Por Julio Fernández Baraibar//Identidad Cultural Latinoamericana

Este es el texto de la ponencia presentada en la Asamblea de la Confederación de Parlamentarios de las Américas, realizada en la Cámara de Diputados de Salta, el 12 de octubre de 2016

Honorables parlamentarias y parlamentarios presentes, señoras y señores, amigas y amigos:

En primer lugar quiero agradecer al senador mexicano y presidente de COPA, don Miguel Angel Chico Herrera, y a la Licenciada Yizbeleni Gallardo por esta gentil invitación a participar en esta Asamblea Anual de COPA.

Celebro también que en la misma haya un lugar para reflexionar sobre lo que quizás sea la más acuciante y decisiva de las siempre acuciantes y decisivas cuestiones que involucran a nuestro continente: la integración latinoamericana, la unidad política y económica de los pueblos que hablamos las lenguas de Camões y de Cervantes, sin la cual se hace imposible todo encuentro real, equitativo y verdadero con los pueblos que heredaron su lengua de Chaucer y Shakespeare.

Y no puedo dejar de mencionar que agradezco a la casualidad – “la necesidad se abre paso a través de la casualidad”, se afirmó alguna vez en el siglo XIX- de que el día para este encuentro haya sido el 12 de octubre, el día en que, en 1492, por primera vez se obtiene la experiencia del mundo como comunidad universal, el día en que el mundo descubrió un Nuevo Mundo, un mundo completo.
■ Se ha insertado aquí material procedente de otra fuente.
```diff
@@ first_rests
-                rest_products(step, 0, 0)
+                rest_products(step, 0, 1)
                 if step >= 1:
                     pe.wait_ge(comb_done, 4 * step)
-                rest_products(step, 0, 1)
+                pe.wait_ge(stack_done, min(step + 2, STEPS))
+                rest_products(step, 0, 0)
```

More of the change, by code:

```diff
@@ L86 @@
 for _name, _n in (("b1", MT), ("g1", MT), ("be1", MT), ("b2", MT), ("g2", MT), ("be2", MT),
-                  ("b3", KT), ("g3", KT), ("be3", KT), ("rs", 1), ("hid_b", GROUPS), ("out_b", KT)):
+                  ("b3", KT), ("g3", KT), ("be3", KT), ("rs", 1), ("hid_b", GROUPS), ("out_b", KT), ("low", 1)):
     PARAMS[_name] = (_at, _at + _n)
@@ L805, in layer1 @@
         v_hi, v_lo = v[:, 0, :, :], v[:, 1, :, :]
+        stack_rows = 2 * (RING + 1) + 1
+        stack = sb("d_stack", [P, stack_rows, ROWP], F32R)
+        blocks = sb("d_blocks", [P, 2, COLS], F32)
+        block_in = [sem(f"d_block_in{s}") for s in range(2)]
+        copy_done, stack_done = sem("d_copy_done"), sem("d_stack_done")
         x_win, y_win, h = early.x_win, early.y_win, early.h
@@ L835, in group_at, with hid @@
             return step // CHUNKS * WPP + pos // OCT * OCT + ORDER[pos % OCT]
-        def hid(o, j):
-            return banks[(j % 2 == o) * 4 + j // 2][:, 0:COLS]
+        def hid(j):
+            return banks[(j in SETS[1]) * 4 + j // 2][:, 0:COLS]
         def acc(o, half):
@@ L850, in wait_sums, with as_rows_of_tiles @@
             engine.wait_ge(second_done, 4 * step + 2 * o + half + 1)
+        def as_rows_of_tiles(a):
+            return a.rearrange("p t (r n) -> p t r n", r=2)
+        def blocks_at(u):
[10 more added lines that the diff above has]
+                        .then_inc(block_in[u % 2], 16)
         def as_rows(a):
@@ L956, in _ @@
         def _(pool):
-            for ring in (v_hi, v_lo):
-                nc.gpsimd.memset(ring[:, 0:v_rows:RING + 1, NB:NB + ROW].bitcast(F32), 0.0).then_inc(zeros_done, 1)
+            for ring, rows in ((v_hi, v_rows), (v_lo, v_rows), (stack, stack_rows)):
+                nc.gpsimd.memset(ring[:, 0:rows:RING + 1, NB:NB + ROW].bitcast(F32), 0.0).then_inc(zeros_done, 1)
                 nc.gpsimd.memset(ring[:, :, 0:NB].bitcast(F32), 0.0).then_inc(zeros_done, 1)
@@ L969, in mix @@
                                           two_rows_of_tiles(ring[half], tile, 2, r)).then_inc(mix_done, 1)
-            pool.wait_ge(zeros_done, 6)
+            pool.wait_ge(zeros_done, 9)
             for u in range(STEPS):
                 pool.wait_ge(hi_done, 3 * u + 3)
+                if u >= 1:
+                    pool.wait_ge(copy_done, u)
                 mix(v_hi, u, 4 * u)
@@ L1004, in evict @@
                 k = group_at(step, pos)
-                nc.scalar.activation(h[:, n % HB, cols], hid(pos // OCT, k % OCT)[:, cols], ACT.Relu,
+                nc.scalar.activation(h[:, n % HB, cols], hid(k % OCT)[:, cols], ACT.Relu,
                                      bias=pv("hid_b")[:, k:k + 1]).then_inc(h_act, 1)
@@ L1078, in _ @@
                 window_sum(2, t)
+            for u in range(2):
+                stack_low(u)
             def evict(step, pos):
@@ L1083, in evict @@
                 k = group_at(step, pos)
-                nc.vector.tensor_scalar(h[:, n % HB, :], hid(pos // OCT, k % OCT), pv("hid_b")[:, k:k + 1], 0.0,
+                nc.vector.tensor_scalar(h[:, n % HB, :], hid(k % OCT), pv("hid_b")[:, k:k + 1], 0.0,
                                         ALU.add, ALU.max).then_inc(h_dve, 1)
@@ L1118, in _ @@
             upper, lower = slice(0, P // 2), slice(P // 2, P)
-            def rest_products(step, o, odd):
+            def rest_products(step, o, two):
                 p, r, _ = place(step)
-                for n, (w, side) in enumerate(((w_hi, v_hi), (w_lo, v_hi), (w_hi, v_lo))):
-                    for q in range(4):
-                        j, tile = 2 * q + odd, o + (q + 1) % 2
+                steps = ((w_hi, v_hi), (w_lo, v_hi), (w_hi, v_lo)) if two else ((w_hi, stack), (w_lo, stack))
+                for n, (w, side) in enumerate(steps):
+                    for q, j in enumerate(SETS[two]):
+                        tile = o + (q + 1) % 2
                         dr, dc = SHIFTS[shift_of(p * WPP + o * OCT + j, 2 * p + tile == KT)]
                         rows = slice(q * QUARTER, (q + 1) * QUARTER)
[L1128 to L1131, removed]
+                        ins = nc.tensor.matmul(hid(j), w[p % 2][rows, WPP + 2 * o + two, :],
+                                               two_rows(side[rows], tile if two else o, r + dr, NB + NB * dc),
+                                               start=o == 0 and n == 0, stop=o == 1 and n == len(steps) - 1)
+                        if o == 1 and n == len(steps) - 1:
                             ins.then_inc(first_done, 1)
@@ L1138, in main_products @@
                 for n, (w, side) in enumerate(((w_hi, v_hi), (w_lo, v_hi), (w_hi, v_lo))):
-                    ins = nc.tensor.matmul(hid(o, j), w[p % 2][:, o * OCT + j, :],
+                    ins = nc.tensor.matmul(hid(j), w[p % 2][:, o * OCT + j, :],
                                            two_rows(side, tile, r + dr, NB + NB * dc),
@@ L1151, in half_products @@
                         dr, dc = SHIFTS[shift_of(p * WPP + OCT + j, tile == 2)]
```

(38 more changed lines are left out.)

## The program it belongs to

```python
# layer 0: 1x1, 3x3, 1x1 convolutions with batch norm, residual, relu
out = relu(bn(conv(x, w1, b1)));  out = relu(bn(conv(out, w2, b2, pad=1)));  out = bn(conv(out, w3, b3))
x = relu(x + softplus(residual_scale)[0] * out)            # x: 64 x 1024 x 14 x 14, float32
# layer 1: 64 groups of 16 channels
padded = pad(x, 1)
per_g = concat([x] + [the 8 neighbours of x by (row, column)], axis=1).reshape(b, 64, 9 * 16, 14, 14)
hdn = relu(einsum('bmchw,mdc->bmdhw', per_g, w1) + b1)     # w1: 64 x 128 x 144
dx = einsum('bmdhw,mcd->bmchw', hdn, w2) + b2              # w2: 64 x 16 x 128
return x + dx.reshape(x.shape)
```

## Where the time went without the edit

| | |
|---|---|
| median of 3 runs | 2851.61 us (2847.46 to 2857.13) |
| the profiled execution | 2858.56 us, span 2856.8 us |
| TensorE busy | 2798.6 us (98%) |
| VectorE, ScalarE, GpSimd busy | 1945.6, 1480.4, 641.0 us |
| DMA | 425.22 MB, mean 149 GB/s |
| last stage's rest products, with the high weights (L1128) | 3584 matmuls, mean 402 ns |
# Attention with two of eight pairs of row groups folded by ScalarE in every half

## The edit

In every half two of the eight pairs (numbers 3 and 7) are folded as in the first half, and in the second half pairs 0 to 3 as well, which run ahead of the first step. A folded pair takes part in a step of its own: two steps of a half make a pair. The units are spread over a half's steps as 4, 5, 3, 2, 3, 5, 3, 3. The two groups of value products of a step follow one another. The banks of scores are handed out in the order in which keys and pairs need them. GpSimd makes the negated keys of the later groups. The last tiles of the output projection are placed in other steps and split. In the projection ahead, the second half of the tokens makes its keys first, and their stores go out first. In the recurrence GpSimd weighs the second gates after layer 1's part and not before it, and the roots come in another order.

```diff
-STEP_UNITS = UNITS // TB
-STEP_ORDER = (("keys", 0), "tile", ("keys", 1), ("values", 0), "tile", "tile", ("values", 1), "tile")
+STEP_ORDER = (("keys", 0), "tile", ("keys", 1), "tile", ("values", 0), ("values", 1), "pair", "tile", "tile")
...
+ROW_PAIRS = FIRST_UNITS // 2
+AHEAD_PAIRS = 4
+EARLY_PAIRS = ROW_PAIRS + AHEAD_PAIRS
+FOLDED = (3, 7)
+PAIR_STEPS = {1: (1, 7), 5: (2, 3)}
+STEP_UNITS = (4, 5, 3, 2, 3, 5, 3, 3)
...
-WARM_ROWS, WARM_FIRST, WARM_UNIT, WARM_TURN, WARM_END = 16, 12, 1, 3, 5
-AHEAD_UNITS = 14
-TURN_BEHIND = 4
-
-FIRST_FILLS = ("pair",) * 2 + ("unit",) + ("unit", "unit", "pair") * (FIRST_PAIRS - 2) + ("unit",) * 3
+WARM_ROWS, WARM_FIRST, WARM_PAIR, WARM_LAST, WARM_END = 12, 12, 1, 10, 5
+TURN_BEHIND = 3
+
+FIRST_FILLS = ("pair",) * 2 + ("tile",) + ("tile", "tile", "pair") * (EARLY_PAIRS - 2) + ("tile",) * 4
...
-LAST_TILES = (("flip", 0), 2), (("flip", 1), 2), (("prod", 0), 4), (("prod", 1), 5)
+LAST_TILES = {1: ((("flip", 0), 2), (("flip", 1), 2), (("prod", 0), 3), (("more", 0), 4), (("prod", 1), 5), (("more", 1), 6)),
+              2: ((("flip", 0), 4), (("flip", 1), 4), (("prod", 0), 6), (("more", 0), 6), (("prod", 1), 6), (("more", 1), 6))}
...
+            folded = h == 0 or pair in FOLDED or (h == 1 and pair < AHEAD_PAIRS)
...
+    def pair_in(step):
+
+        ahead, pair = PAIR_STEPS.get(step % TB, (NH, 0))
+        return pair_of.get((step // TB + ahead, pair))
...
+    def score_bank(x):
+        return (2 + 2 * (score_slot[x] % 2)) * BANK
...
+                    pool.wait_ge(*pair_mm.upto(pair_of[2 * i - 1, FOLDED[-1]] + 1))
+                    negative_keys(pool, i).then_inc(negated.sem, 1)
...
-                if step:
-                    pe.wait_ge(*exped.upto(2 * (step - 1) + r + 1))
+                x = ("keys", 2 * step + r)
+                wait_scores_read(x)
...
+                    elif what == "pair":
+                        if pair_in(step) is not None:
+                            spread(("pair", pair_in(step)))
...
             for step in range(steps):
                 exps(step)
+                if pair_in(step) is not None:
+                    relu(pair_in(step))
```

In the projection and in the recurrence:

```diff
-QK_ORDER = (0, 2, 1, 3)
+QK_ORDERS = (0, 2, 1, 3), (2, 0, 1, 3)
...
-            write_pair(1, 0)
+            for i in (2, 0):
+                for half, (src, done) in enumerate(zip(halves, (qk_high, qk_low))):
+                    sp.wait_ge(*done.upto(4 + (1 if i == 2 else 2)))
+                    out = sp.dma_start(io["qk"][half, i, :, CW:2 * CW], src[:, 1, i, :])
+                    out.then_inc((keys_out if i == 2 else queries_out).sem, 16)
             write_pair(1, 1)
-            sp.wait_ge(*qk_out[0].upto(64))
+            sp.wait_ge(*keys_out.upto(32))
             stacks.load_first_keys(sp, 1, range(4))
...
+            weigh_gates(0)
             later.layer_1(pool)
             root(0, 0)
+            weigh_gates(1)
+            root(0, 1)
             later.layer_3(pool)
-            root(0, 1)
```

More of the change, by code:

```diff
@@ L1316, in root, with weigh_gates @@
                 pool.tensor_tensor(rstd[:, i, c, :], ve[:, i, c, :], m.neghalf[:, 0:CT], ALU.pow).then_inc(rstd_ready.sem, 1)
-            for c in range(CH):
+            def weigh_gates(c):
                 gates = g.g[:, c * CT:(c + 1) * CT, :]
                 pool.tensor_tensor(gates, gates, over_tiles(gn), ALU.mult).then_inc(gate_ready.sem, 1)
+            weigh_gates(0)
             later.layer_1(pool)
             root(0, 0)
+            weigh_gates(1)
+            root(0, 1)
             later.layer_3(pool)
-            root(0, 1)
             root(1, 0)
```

Y este hecho tiene directamente que ver con esta identidad cultural latinoamericana que, con sus riquísimos matices y vertientes, ha conformado una unidad histórica a lo largo de más de cinco siglos.

Tres son, en principio, los elementos que han nutrido y nutren esta cultura latinoamericana.

En primer lugar, por preeminencia histórica, las culturas originarias, las de esas civilizaciones que precedieron a la llegada de los europeos y que encontraron en Rodolfo Kusch -que conoció tanto este Noroeste argentino- un afanoso intento de interpretación y comprensión. Hombres que oponían al “ser”, núcleo central del pensamiento europeo, el “mero estar”. “Vivir, consiste entonces, en mantener el equilibrio entre orden y caos, que son las causas de la transitoriedad de todas las cosas y ese equilibrio está dado por una débil pantalla mágica que se materializa en una simple y resignada sabiduría o en esquemas de tipo mágico”, dice Kusch en su América Profunda.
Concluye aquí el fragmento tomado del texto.